Yaz geldi orman yangınları da arttı. Son olarak Toros Dağlarının eteğindeki Gülnar ilçesinde 3 gün süren yangın kontrol altına alındı ancak, bin hektar kızılçam ormanı kül oldu, 5 köy yandı, 11 köy boşaltıldı. Türkiye’nin içi yandı…
Orman yangınları ile ilgili Çukurova Üniversitesi Öğretim Üyesi Prof. Dr. İbrahim Ortaş ilginç bir tesbit yapıyor. Keçilerin orman içinde oluşturdukları seyreltme ve açtıkları patika yollardan dolayı yangın çıkmasını, çıkan yangının da yayılmasının engellendiğini söylüyor.
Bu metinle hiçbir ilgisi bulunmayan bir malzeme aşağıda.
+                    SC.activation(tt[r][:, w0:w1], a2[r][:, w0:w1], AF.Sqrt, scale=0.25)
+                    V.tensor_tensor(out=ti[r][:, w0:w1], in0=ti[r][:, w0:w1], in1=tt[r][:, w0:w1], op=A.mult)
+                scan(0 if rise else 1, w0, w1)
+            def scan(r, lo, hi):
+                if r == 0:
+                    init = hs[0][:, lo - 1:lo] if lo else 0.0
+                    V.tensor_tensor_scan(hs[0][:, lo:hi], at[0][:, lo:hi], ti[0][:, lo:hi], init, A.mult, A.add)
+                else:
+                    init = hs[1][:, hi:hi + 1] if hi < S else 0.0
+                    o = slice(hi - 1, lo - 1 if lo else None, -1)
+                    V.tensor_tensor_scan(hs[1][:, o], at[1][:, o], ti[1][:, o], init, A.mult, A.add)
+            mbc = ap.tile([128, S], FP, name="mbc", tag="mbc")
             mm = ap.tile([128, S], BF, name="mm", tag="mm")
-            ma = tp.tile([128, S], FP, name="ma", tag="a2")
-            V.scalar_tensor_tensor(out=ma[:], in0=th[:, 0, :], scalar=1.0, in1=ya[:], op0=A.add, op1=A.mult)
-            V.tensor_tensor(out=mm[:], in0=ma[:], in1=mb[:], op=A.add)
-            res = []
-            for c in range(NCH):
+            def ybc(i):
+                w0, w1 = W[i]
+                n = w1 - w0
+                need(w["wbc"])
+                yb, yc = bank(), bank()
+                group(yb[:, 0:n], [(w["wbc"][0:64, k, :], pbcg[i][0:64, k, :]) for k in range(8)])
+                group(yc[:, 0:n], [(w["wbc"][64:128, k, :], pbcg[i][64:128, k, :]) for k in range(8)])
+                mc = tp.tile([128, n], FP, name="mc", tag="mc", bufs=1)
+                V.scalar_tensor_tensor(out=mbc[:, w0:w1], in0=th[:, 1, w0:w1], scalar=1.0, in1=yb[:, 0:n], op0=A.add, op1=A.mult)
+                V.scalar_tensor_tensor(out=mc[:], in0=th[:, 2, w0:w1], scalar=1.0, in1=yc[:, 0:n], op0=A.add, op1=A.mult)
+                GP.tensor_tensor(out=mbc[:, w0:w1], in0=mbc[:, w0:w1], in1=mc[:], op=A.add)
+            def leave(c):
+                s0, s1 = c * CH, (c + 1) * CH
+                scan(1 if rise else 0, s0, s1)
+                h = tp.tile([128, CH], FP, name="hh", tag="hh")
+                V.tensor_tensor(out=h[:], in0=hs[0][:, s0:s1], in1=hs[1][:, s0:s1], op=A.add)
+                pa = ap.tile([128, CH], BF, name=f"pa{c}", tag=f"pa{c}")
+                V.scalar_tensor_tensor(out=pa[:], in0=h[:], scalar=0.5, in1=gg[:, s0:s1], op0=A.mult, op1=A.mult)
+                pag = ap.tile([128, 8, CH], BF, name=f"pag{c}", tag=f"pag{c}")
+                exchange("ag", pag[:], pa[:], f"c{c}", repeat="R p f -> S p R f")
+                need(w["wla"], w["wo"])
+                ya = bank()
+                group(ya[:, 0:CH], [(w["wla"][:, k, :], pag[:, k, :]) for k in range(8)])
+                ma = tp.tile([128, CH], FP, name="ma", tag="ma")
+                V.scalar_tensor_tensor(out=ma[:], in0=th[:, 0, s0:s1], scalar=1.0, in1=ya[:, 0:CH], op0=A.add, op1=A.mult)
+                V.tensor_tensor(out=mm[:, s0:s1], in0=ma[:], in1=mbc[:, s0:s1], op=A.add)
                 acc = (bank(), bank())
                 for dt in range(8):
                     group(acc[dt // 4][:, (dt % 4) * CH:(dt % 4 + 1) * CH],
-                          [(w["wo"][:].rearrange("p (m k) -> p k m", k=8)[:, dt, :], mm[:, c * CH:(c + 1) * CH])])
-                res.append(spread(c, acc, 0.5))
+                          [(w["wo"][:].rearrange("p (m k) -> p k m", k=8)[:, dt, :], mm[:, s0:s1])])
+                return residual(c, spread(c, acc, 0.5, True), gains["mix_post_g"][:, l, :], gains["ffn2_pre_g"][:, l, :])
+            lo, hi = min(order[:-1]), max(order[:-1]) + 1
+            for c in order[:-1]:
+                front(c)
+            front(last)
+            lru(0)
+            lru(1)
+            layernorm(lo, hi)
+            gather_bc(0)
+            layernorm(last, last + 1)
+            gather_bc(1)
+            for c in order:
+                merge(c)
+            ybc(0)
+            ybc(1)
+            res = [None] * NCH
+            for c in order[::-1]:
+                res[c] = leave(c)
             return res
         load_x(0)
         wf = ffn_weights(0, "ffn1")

Prof. Ortaş “Orman Yangınları ve Keçilerin Önemi” başlıklı yazısında dünya bilim çevrelerinin önerdiği ve Orman Bakanlığının da kabul ettiği “keçiler ormanların fahri dip temizleyicileri” ifadesinin çok anlamlı olduğunu söylüyor. Bu görüşünü ise şu cümlelerle delillendiriyor. Keçiler ormandaki ağaçların diplerini otlardan temizliyor, seyreltme ve açtıkları patika yollar ise yangının büyümesine set oluşturuyor.” Ve keçilerin azaltılmasını isteyenlere de şunu söylüyor: “İnsan olarak tahrip ettiğimiz, yakıp yıktığımız tabiatımızın zararını keçiye yüklemekten vazgeçelim.”
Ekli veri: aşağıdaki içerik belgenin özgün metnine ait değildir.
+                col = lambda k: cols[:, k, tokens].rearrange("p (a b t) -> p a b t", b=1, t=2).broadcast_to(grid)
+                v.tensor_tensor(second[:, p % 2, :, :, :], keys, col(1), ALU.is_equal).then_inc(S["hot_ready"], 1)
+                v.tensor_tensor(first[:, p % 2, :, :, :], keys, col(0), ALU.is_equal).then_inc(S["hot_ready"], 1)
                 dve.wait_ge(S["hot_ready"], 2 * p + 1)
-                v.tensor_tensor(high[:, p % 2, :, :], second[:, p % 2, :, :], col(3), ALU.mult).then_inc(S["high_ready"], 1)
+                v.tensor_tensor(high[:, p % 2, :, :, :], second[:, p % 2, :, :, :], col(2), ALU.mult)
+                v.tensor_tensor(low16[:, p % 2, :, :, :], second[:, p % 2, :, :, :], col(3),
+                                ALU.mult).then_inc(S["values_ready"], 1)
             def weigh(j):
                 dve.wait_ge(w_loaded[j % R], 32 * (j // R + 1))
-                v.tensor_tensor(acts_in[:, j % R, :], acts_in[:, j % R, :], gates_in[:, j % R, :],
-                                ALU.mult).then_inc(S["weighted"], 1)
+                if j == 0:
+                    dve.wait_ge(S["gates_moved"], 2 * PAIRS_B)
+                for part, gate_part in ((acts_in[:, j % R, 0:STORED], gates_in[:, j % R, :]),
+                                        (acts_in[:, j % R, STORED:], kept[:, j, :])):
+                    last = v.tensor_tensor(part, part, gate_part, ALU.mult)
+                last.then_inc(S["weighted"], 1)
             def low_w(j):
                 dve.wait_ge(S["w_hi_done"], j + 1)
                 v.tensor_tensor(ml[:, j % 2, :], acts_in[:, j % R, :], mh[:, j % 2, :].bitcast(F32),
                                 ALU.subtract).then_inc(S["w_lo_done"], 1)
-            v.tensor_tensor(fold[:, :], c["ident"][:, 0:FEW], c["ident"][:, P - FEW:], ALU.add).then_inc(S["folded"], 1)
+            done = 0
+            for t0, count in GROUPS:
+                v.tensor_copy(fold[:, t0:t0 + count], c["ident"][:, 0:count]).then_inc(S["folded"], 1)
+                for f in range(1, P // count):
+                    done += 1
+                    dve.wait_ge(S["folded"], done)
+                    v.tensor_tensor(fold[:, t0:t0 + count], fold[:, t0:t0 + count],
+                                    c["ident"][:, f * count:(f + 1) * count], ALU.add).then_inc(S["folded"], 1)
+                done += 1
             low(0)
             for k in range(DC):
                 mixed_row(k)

Keçiler ve orman yangını ilişkisini okuduğumda aklıma son günlerde artan kene ölümleri geldi. Kene ile ilgili değişik spekülasyonlar yapılıyor. Türk Sağlık-Sen’in yaptığı bir araştırmaya göre bu hastalık “ölümcül bulaşıcı hastalıklar” sıralamasında ilk sıraya yerleşmiş. 2006 yılında 12 vak’a görülen ve 4 ölüm gerçekleşen kuş gribi hastalığına 2007 ve 2008’de hiç rastlanılmazken, Kırım-Kongo Kanamalı Ateşi Hastalığı ise 2006’da 438 vak’a, 27 ölüm; 2007’de 717 vak’a, 33 ölüm, 2008 yılının sadece ilk 6 ayında ise 41 ölüm yaşandı. Bu oranlara bakıldığında KKKA hastalığı artan tek bulaşıcı ölümcül hastalık olmuş. Hıfzıssıhha yoğun bir şekilde aşı bulmak için çalışıyor ama şu anda bu hastalığın bir tedavisi yok. Şu anda yapılacak şey Sağlık Bakanının dediği gibi kırlarda gezerken paçaları çorapların içine koymak ve açık yerlerimizi örtmek…
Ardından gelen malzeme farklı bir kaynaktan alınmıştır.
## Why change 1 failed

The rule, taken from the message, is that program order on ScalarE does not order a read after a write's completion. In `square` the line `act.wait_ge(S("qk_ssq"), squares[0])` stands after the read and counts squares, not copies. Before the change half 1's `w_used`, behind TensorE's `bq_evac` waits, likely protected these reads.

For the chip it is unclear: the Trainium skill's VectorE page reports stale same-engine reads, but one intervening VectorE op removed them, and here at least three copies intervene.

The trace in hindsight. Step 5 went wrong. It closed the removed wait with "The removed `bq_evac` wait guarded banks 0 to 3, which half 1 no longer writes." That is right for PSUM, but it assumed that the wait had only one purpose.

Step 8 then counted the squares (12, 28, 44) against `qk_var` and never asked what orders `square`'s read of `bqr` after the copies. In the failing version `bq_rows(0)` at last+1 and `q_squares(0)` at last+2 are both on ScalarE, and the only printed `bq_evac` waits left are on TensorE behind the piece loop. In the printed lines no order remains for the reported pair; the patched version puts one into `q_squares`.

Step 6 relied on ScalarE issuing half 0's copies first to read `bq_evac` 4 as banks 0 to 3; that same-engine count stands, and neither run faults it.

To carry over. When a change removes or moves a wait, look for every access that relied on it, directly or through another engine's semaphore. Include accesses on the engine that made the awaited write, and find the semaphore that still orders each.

Bu iki olayda da dikkatimizi çeken ortak yönler var. Keçilerin azaltılması yoluna gidildiği için orman yangınları artıyor. Kuş gribi hastalığı bahanesiyle itlâf edilen tavuk, güvercin ile avlanan keklik ve yaban hayvanları sebebiyle de keneler artıyor.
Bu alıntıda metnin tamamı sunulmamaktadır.